Split seconds: Inside B.J. Raji's yoga session

There’s something startling about a 337-pound man doing the splits. It bends logic, begs for explanation. Forty minutes into his vinyasa yoga session, B.J. Raji tries the unthinkable. His right leg slides back. His left shifts forward.
Gravity does the rest.
It takes a few repetitions, but Raji’s splits stretch deeper and deeper. Down to the floor. On a black yoga mat, his white socks mark two ends of a straight line. Raji uses yoga blocks at first, then discards them. He slaps both palms on the floor, leans his barrel chest forward against his thigh and pushes his head down until his nose snuggles against his knee.
“Textbook,” instructor Ryanne Cunningham exclaims. “That is textbook.”
On a yoga mat inside Flow Yoga Studio in downtown De Pere, the Green Bay Packers defensive tackle looks like he’s leaping over skyscrapers with a single bound. A high hurdler. Cunningham’s joy is unbridled.
This, she says, is a big moment. Raji isn’t naturally blessed with freakish flexibility.
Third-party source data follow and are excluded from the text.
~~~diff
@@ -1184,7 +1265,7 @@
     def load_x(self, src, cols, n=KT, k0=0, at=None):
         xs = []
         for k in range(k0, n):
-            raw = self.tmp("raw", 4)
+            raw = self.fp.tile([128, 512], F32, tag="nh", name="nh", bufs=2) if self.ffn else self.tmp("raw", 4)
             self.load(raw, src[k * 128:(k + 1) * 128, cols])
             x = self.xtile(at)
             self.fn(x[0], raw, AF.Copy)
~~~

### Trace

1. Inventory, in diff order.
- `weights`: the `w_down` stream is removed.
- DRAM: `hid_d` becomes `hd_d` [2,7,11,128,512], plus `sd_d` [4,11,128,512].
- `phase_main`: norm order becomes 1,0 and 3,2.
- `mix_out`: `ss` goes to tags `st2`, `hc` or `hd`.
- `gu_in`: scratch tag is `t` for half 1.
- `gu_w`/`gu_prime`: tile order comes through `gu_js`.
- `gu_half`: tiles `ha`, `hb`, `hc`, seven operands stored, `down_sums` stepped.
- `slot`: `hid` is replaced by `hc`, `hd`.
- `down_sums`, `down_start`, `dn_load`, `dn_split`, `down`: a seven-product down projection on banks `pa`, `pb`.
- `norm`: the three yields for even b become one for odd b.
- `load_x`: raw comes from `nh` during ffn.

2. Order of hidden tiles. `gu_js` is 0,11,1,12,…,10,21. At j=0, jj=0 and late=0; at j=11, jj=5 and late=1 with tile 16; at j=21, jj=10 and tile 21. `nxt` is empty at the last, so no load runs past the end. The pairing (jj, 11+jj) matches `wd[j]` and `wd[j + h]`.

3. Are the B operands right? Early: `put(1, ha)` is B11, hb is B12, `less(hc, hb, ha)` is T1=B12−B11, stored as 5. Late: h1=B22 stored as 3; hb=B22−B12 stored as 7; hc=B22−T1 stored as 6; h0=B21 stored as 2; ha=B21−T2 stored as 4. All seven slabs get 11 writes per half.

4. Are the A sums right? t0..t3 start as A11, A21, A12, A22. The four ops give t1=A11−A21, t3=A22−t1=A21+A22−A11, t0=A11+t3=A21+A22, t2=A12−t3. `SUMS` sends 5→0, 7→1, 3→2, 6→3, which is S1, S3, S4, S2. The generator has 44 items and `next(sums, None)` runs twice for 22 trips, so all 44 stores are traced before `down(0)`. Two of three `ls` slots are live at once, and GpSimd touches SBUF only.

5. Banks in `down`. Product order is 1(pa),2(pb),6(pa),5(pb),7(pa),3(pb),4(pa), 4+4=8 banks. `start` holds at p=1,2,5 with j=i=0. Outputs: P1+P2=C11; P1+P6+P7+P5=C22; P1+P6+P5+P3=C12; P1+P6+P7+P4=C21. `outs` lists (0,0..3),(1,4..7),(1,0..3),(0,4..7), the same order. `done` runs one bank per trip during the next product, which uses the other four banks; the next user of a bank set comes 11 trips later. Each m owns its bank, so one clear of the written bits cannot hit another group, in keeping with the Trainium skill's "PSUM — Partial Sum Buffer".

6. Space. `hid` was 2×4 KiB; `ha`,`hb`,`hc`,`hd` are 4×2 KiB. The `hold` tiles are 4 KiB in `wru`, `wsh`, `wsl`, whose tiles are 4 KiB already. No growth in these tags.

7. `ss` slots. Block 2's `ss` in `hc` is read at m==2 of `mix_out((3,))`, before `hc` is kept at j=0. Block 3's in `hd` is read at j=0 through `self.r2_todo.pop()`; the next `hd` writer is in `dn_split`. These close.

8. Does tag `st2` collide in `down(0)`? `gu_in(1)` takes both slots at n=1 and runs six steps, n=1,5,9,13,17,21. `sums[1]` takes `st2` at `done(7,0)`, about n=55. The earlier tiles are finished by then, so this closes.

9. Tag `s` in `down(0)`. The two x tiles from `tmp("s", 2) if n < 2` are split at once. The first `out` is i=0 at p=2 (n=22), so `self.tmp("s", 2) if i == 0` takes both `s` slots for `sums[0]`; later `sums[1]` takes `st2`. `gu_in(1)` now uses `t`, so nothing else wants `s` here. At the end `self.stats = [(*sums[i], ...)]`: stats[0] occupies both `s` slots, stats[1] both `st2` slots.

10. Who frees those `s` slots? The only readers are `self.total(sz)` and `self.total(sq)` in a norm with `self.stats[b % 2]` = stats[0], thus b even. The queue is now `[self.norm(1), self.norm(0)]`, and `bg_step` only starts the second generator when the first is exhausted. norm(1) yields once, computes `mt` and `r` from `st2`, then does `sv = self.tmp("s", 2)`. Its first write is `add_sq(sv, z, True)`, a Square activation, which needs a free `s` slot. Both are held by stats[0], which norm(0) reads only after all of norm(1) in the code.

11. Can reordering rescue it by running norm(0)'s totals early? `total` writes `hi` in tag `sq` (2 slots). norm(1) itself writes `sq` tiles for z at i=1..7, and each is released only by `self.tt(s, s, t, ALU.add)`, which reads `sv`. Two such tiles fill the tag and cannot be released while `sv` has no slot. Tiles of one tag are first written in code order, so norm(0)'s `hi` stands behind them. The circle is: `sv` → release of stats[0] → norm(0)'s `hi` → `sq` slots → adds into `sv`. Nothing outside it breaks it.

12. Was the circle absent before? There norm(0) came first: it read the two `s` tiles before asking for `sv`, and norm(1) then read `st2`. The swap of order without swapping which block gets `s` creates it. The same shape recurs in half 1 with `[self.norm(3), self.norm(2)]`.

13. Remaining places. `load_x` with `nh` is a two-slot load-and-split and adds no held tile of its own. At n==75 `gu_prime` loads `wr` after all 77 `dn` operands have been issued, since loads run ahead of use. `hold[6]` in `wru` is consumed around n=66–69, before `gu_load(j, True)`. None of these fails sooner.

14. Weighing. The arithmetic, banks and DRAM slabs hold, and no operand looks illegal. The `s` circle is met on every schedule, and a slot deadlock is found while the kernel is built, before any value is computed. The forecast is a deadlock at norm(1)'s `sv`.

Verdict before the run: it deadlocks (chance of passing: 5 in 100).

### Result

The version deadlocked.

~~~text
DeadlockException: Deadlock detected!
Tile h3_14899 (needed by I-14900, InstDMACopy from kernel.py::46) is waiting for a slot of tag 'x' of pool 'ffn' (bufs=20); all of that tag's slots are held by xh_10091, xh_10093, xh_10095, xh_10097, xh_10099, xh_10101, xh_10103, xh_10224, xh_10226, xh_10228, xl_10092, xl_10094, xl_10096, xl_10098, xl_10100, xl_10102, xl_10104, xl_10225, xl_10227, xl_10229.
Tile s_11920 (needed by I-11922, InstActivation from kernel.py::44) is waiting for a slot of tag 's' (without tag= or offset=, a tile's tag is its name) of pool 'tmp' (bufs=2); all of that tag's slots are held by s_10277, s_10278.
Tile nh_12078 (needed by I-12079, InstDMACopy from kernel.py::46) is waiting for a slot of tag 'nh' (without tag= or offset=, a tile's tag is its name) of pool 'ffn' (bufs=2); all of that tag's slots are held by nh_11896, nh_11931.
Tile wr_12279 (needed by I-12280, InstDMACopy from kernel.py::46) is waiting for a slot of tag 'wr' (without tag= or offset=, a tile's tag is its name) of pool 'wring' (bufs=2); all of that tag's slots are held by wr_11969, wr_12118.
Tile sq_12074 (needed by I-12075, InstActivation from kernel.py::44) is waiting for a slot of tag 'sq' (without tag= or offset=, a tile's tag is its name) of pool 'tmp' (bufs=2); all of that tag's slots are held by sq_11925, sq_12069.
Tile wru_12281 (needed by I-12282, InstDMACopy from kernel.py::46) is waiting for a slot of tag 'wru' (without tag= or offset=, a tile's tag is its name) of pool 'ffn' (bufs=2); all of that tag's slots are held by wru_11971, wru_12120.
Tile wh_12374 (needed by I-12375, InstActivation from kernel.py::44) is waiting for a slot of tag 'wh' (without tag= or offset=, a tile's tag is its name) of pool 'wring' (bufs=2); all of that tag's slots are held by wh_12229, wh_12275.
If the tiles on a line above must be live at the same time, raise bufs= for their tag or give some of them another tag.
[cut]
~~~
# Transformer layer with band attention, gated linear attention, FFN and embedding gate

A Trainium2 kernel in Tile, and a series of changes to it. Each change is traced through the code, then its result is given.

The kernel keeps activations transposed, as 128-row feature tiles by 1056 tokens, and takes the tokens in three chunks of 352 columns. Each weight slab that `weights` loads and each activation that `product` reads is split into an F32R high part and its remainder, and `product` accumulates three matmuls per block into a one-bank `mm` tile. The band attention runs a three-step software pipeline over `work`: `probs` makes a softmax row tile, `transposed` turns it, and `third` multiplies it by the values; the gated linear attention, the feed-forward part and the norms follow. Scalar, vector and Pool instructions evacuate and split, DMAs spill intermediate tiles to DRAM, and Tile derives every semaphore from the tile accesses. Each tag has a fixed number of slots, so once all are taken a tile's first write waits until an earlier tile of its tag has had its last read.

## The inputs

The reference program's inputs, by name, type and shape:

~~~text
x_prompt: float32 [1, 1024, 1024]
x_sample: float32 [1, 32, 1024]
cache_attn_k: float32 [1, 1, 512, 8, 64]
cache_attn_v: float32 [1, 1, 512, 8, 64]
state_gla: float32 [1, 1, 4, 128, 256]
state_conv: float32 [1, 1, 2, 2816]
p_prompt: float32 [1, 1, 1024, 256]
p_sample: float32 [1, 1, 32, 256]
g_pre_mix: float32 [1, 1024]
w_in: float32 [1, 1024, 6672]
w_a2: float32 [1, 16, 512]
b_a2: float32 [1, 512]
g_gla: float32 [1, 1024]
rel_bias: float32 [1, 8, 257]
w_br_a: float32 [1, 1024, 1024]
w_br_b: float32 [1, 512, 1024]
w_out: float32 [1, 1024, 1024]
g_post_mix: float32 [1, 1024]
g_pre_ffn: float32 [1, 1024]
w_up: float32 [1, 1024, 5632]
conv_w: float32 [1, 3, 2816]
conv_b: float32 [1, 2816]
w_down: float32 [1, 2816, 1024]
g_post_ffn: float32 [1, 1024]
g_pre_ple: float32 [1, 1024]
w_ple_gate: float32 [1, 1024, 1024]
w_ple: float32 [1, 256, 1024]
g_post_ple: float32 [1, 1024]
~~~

One reason he missed the entire 2014 season with a torn biceps, he believes, is rigidity in his shoulders. When his right arm got caught in the mass of blockers and ball carrier during a preseason game against the Oakland Raiders, his muscles didn’t have enough elasticity. So they snapped.
Sixteen months later, Raji likely will make his 13th start of the season when the Packers travel cross country for Sunday’s game in Oakland. The 29-year-old veteran is playing his best football in years, clogging the middle for the NFL’s sixth-ranked scoring defense. His body feels fresher with age, no longer breaking down. It isn’t by accident.
Inside this long, rectangular room with a hardwood floor, where “Namaste” hangs on the wall in single, block letters, Raji has transformed his body. Several Packers players do yoga in this room, but none are more loyal than Raji. He goes to work here three times a week, usually Monday, Tuesday and Friday. His yoga sessions coincide with the team’s days away from the practice field.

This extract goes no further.